*** Opening of Data for analysis ***

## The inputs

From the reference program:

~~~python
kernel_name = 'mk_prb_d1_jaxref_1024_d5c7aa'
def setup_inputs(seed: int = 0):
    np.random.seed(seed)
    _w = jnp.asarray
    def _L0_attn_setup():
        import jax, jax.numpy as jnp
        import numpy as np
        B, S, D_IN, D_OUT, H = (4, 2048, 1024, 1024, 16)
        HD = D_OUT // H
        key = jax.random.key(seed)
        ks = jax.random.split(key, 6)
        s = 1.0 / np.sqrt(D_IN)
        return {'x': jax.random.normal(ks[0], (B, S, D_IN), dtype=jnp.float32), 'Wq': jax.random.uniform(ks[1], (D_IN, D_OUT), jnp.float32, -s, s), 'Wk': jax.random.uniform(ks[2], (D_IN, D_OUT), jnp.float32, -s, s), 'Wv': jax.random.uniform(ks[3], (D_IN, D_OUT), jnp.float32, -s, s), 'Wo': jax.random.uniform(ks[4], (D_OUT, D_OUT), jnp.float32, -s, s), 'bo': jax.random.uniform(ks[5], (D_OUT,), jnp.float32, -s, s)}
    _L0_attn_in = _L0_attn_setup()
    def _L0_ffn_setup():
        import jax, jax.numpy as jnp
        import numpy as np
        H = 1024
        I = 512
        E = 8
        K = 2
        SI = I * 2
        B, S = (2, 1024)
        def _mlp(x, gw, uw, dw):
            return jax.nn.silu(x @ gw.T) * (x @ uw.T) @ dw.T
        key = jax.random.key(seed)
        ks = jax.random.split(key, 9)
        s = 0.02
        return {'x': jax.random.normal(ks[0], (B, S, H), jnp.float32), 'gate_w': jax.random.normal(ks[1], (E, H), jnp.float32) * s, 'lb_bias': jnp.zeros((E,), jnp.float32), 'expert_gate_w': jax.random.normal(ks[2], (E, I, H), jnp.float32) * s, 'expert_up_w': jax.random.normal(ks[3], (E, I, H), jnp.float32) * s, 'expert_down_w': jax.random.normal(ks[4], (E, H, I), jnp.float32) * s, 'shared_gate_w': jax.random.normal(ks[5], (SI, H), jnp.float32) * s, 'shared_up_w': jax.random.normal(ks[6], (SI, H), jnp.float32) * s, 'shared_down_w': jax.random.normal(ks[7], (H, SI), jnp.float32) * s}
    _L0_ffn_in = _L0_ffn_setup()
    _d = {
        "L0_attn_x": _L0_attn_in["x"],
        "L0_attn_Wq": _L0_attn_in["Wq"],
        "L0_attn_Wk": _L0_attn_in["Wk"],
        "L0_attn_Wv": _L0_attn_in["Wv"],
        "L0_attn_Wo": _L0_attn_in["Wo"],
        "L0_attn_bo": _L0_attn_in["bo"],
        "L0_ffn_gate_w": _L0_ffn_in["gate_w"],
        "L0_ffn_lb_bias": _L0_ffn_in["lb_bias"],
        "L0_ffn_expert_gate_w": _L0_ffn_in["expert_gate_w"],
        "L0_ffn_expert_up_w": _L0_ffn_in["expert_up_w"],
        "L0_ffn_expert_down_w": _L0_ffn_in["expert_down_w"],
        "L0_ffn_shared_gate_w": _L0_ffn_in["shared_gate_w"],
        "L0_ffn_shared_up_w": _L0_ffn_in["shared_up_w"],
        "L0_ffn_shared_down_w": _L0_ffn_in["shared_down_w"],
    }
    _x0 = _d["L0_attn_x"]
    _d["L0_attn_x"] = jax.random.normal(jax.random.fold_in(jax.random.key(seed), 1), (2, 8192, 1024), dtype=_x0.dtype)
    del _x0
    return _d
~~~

*** Close of Data for analysis ***

:: Exercise brief ::
In the preceding records, how many lines include the word "random"? Reply with the number only.

:: Answer box ::
8